И всё же не могу поверить. Я либо тупой, либо… либо очень тупой.


Чуть отшатываюсь, замирая в нескольких сантиметрах от подрагивающих искусанных губ. Бросаю быстрый тревожный взгляд на сестрёнку. Она развалилась на переднем ряду, вытянула руки по спинкам кресел по обе стороны от себя и вся ушла в сюжет. А я и сюжет-то уже не помню. И о чём фильм вообще. И название. Где я и кто я — тоже с трудом осознаю.


—…Ну ты и выкинул номер, — бормочу я ошарашенно, прикрывая губы костяшкой указательного пальца. Глаза Ури начинают бегать в панике, пытаясь зацепиться за что-нибудь, что не я.


— П-прости! — выпаливает он и выглядит так, будто ищет повод сбежать куда-нибудь, зарыться головой в песок и никогда не видеть белого света. Приходится тряхнуть его за плечо, обращая на себя внимание.


— Успокойся. Не за что извиняться, ты ничего плохого не сделал.


И это действительно так, но всё же меня не покидает ощущение чего-то некорректного в случившемся.


Это не “дружеский” поцелуй, какими иногда обмениваются девчонки. После “дружеских” полагается посмеяться и сделать вид, что ничего не было. Да и не думаю, что Ури понимает эту концепцию. А значит, он серьёзен. И мечется сейчас тоже всерьёз. Мне больно смотреть на это. Больно видеть, как наш милый кудряш нервничает, хоть я и сам внутренне готов завыть от переживаний.


— Ну же, — я обхватываю его лицо ладонями и прислоняюсь лбом ко лбу. — Вдохни глубоко и медленно выдохни. Сам же себя накрутил, и трясёшься. Думал, я тебя возненавижу, или что?


— Да, — едва ли не всхлипывает парень. У нас точно есть нечто общее. Мы дьявольски импульсивны, только вот он это обычно держит при себе в страхе огрести от мира, а я такому не научен.


— Вот и зря.
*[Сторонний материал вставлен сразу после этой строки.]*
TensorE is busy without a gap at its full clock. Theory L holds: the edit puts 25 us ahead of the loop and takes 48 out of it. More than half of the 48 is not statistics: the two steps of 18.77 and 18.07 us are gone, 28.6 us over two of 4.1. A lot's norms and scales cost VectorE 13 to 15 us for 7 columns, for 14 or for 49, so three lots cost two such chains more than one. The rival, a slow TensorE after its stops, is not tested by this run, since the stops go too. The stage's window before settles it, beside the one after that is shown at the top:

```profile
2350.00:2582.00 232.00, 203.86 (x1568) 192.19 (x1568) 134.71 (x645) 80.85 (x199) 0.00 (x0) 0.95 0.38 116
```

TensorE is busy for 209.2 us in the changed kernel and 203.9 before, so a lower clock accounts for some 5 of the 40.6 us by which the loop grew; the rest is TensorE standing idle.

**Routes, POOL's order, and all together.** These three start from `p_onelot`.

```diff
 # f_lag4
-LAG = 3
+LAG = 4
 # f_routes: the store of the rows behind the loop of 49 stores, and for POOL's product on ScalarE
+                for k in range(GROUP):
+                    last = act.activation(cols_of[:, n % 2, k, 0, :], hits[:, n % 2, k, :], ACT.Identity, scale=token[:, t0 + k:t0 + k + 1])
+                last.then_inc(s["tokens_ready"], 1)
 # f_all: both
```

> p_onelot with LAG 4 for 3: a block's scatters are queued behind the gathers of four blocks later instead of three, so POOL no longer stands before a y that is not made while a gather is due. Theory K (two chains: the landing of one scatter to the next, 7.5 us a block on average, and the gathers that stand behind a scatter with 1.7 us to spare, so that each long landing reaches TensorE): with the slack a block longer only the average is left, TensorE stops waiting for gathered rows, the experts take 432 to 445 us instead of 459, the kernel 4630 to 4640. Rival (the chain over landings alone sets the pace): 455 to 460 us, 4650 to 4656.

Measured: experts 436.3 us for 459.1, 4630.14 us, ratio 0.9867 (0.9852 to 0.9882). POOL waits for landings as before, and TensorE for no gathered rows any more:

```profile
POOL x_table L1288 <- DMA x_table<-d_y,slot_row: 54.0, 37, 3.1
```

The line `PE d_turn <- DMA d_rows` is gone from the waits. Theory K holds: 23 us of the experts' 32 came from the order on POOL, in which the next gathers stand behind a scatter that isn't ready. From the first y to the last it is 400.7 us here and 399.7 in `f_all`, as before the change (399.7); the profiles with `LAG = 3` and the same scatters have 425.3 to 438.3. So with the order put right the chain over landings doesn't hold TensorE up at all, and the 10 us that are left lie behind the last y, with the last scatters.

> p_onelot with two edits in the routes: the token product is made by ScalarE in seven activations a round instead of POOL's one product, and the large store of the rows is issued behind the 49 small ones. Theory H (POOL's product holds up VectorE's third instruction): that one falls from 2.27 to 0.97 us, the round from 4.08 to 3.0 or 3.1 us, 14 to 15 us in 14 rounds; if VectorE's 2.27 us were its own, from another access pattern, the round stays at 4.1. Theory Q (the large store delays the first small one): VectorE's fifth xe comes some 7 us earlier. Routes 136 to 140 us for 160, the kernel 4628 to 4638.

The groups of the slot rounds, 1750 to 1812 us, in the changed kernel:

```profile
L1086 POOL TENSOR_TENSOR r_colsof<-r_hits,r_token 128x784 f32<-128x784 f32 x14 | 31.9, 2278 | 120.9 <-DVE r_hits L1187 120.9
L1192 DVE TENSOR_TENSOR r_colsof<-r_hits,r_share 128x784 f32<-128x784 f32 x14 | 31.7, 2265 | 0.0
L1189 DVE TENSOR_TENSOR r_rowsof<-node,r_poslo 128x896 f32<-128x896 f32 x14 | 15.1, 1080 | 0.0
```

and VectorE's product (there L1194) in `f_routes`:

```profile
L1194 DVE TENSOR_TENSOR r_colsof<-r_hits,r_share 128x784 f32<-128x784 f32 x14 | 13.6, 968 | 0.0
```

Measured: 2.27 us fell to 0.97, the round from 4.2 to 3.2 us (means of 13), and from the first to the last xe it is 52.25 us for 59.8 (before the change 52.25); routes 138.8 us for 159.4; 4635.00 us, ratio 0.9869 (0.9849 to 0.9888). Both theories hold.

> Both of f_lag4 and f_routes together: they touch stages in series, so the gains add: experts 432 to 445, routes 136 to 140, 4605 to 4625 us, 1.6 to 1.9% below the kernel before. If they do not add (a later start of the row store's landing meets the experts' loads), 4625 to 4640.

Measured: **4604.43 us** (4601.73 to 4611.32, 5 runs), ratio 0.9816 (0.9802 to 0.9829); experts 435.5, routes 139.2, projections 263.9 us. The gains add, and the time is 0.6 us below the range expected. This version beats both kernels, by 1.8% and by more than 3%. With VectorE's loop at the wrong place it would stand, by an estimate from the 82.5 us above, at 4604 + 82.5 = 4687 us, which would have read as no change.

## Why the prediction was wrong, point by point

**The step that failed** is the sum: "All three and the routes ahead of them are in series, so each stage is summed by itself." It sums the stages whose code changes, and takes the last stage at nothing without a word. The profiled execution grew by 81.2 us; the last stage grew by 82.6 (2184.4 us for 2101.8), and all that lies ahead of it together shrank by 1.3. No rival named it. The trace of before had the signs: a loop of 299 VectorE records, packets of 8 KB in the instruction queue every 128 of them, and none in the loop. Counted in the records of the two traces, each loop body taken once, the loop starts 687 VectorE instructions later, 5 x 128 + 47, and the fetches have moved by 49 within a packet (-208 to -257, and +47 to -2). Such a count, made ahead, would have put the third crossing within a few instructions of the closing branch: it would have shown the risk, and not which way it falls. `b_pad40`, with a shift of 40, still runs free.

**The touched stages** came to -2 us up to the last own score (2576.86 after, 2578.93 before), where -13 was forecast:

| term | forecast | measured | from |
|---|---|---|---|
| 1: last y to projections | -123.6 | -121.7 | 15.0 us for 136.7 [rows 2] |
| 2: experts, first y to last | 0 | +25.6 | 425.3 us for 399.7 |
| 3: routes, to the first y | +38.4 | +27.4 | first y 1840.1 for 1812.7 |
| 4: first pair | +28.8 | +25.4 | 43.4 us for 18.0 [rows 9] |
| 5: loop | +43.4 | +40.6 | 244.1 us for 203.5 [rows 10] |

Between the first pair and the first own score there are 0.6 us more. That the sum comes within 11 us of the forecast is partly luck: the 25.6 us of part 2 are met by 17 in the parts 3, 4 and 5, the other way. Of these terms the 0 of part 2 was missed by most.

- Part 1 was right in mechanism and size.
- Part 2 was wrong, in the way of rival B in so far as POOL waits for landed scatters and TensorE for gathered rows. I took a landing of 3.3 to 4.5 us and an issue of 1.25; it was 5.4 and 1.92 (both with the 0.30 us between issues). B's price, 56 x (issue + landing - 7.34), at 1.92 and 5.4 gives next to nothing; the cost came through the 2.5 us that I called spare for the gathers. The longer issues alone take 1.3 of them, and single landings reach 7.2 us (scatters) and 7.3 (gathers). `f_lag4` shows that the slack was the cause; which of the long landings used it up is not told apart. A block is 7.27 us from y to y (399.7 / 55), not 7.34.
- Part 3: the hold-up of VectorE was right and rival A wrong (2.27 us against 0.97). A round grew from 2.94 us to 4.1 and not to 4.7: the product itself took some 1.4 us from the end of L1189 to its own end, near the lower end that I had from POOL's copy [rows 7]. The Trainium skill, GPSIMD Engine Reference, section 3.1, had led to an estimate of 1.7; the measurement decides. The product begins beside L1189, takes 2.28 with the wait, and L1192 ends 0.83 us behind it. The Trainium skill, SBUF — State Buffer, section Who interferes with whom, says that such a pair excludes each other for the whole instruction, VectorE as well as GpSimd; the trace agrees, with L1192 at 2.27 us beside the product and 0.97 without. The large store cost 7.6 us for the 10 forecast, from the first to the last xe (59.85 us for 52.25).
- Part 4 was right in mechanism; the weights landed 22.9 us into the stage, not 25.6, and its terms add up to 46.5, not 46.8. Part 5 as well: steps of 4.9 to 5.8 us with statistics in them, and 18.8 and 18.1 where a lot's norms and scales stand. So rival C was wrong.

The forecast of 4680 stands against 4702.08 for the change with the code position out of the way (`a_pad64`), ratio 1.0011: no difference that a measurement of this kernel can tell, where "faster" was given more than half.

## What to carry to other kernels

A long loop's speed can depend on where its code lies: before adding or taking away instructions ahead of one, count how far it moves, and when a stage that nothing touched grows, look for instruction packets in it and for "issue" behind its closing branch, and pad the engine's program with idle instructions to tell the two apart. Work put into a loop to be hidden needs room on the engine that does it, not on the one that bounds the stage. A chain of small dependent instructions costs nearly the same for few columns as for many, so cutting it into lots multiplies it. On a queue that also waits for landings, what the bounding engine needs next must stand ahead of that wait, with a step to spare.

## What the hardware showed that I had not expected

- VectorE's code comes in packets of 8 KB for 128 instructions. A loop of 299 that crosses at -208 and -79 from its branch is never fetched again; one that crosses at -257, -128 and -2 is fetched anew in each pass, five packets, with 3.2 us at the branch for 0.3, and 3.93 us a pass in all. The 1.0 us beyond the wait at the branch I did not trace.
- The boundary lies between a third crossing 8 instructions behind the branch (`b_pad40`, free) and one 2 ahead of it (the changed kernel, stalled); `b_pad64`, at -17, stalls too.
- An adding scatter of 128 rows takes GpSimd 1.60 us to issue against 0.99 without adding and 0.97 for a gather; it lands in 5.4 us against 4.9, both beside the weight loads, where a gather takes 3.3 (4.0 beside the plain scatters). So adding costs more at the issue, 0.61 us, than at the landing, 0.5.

Всё хорошо. Слышишь? Всё хо-ро-шо. Повтори.


— Что?


— Повтори, давай же. Всё...


— Всё х…хорошо.


Он немного успокаивается, хватается ладонями за мои запястья и прикрывает глаза. Я выдерживаю паузу, чтобы убедиться: Ури больше не потеряет самоконтроль.


— Ты как? — спрашиваю негромко. Фильм позволяет: началась какая-то спокойная, трогательная сцена.


— Пойдёт, — отвечает он и выдавливает из себя улыбку. — Извини за истерику…


— Заканчивай извиняться.


Вздыхаю и решаю всё же сказать:


— Мы позже должны об этом поговорить. Ладно?


Вроде бы ставлю перед фактом его, но на самом деле — себя. Отношения с Марго не были ошибкой, они научили меня кое-чему важному: нужно, блять, говорить слова через рот.


Ури кивает, а потом уже сам, поздно спохватившись, смотрит в сторону Оли. Отследив его взгляд, предлагаю:


— Сделаем вид, что ничего не было. Ей не обязательно знать, что происходит.


***


Родители не против того, что я сваливаю куда-то на ночь глядя. Никогда не были против. Во-первых, я крайне редко пользуюсь этой привилегией. Во-вторых, всегда по собственной инициативе говорю, куда конкретно подался. Никогда не вру, и лишь изредка — недоговариваю, как, например, сейчас: “в гости к однокласснику” звучит немного безопаснее, чем “в гости к моему парню”. Я не боюсь их реакции. Просто всему своё время.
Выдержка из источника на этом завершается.